Volver sobre un conflicto que lleva activo más de siete décadas puede provocar rechazo. Pero aun así resulta obligado hacerlo, aunque solo sea para intentar evitar que, tras el episodio de violencia extrema vivido en estos últimos días, se asiente una imagen equivocada sobre lo sucedido y lo que pueda ocurrir a partir de ahora.
No hay tregua. Por mucho que El Cairo y Washington quieran aparecer ahora como los esforzados mediadores que han logrado poner fin a una espiral de violencia creciente, la cruda realidad es que, como en tantas ocasiones anteriores, se ha llegado a este punto solo en el momento en el que Israel ha cubierto los objetivos militares que se había propuesto al lanzar la operación Guardián de los Muros”. Ni un minuto antes. Y Washington, repitiendo una pauta tantas veces vista, se ha encargado de bloquear cualquier posible decisión del Consejo de Seguridad de Naciones Unidas, otorgando así cobertura a su principal aliado en Oriente Próximo durante los días que Benjamín Netanyahu ha considerado necesarios para volver a cortarle las uñas al gato (Hamas). Y así hasta la próxima.
No ha terminado la violencia. Por desgracia, la realidad diaria en la zona es de permanente uso de la fuerza, mezclada con anexión, humillación y castigos colectivos. Lo único que cambia, en realidad, es que los medios de comunicación se hagan eco de ello o prefieran silenciarla. Y eso vale tanto para la potencia ocupante, en abierta violación del Derecho Internacional y del Derecho Internacional Humanitario, como para los grupos armados que se mueven principalmente en la Franja de Gaza.
No hay victoria. Solo por razones de marketing político unos y otros se afanan por aparecer como vencedores en un conflicto que ya acumula seis guerras y dos Intifadas, y para el que no se adivina final. Es cierto que, en el bando israelí, Netanyahu puede cantar victoria; pero no en el terreno militar, sino en el político. Su planificada apuesta violenta ha logrado arruinar el intento de Yair Lapid (líder del centrista Yesh Atid) y Naftali Bennett (líder del ultraderechista Yamina) para formar gobierno. De ese modo logra mantenerse como primer ministro en funciones, blindado ante una justicia que le pisa los talones, y aumenta la probabilidad de abocar al país a unas nuevas elecciones. Y algo similar puede sostener Hamas, ante la escandalosa pasividad de la Autoridad Palestina, al ver aumentar su atractivo electoral presentándose como el único defensor de los palestinos y de Al Aqsa.

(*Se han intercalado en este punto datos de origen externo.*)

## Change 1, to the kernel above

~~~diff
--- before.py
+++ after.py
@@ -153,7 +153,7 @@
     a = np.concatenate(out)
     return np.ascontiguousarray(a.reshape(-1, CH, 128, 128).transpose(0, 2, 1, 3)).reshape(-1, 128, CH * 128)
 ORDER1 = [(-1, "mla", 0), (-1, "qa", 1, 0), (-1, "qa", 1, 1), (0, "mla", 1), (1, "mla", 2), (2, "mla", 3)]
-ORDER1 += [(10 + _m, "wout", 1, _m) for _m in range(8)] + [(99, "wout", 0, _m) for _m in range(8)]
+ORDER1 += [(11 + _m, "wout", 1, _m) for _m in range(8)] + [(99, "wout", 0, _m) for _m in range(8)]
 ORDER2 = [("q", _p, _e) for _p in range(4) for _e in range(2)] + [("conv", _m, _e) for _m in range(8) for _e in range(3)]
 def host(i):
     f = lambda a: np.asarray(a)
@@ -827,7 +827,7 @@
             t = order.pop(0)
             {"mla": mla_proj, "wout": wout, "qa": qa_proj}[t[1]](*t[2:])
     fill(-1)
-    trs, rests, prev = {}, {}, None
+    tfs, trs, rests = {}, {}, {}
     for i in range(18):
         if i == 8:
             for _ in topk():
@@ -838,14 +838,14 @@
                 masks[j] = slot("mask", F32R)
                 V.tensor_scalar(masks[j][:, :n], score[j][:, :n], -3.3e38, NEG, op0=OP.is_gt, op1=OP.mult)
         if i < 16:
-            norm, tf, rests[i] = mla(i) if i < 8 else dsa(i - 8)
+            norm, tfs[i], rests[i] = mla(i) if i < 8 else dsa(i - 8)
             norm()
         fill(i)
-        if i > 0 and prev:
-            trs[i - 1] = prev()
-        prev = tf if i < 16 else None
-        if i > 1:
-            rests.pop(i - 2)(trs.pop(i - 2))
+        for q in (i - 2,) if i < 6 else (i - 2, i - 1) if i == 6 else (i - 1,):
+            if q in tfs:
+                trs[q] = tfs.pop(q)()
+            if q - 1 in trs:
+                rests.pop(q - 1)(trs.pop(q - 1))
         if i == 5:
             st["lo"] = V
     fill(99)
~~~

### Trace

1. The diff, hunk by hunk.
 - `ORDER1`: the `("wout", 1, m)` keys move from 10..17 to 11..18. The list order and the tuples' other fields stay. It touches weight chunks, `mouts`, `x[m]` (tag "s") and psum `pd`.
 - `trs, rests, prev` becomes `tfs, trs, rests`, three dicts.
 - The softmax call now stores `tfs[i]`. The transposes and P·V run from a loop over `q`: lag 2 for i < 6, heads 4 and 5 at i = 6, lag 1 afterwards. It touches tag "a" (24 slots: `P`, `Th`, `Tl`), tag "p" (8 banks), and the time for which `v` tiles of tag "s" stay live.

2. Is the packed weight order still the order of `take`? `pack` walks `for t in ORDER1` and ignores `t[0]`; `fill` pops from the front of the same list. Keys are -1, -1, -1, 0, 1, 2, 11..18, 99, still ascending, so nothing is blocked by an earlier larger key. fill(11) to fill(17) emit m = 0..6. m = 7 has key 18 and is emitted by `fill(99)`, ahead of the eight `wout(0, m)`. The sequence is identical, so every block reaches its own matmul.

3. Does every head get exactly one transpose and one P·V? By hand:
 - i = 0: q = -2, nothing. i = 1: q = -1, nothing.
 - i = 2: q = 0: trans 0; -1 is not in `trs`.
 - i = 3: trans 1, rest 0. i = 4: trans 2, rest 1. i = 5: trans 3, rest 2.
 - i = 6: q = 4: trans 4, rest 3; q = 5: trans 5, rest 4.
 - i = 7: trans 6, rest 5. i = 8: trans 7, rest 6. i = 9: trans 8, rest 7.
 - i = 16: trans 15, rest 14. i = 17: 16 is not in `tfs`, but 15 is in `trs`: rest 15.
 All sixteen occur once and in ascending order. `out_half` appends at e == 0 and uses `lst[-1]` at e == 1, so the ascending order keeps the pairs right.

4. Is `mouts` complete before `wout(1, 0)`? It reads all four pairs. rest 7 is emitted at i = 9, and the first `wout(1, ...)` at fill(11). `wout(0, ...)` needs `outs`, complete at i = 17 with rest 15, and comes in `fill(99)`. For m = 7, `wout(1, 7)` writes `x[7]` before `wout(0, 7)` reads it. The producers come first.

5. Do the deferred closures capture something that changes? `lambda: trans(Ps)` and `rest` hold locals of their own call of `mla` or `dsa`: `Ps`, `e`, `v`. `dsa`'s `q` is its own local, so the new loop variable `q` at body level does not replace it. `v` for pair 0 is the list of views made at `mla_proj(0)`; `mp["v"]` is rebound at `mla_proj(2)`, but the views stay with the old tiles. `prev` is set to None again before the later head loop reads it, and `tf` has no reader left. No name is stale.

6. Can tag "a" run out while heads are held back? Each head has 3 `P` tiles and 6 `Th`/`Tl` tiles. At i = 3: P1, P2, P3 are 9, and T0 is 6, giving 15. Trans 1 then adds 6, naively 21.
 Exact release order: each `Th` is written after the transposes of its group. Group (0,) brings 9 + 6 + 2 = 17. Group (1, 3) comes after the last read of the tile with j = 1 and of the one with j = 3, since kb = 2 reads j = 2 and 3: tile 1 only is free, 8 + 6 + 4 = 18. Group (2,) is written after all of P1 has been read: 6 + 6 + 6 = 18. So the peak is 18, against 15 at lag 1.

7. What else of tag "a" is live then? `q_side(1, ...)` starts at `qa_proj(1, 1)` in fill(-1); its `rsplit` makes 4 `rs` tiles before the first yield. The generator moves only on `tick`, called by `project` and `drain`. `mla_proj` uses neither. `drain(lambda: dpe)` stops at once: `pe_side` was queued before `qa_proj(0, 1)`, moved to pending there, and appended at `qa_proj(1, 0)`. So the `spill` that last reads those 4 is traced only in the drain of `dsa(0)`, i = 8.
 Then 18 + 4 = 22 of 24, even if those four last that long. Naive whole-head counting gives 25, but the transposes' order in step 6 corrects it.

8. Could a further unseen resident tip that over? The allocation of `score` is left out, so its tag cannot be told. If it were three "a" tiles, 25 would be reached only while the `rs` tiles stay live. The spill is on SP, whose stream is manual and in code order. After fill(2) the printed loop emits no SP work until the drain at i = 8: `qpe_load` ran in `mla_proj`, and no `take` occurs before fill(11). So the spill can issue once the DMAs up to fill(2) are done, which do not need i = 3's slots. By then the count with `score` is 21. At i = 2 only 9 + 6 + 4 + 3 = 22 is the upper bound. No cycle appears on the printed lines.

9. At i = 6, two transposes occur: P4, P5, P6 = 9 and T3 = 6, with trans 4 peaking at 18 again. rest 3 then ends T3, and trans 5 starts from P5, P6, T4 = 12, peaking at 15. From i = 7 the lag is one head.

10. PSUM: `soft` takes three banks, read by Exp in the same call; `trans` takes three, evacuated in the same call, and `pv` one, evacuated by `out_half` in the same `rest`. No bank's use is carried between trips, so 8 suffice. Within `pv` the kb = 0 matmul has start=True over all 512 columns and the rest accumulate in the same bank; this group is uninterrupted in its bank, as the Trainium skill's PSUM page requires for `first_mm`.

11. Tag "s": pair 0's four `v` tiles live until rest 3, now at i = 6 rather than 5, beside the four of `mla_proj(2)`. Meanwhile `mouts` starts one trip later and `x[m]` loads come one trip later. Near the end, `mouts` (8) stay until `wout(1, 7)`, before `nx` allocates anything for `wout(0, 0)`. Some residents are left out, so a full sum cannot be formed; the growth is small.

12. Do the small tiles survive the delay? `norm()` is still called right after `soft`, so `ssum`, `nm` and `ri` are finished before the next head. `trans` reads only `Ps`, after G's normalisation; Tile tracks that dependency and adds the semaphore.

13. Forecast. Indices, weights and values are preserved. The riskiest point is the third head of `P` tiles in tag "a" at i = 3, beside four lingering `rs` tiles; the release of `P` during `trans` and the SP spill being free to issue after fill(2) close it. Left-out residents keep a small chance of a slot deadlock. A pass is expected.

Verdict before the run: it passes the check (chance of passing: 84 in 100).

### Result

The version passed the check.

No hay cambio de rumbo a la vista. Sería ilusorio suponer que ahora la ONU va a cobrar un protagonismo que nunca le han dejado tener en la búsqueda de una solución al conflicto. Lo mismo cabe decir de un Joe Biden que ha reaccionado sin matiz diferencial alguno con respecto a sus predecesores, ni parece dispuesto a corregir los errores de Trump, más allá de reiniciar sus aportaciones a una agónica Agencia de Naciones Unidas para los Refugiados de Palestina en Oriente Próximo (UNRWA) y de prometer fondos para la reconstrucción de Gaza. En esa misma línea de pasividad e impotencia se sitúa la Unión Europea, incapaz de dotarse de una voz única en la zona, a pesar de ser el principal socio comercial de Israel y el primer donante de ayuda a los palestinos. Y menos aún cabe esperar de unos regímenes árabes, que solo se acuerdan de los palestinos en sus discursos.
No cuentan las personas. Solo sirven, reducidas a números, para obtener la cifra final de muertos, heridos y desplazados forzosos en cada nueva ocasión; pero sin que de ahí se derive respuesta efectiva alguna para mejorar su bienestar y seguridad. A eso se ha sumado ahora la visibilización de la poderosa fractura interna que presenta Israel como resultado de una política de discriminación, lo que se traduce en una muy difícil convivencia entre palestinos y judíos en las llamadas ciudades mixtas.
No hay salida. A estas alturas la opción de los dos Estados ha quedado ya superada por una realidad que hace inviable la sostenibilidad de un hipotético Estado palestino (Gaza es invivible y Cisjordania, con Jerusalén Este un queso lleno de agujeros). La de un solo Estado, en el que convivan ambas comunidades, supondría el fin del sueño sionista de crear un hogar nacional para todos los judíos dispersos por el mundo, porque, en clave demográfica, los palestinos ya empiezan a superar en número a los judíos asentados entre el río Jordán y el Mediterráneo (y mucho más aún si Tel Aviv reconociera algún derecho de retorno a los refugiados). Por otro lado, completar de un solo golpe la limpieza étnica que Israel lleva años practicando, para lograr el dominio efectivo de toda la Palestina histórica, supondría un escándalo que obligaría a algún tipo de reacción internacional.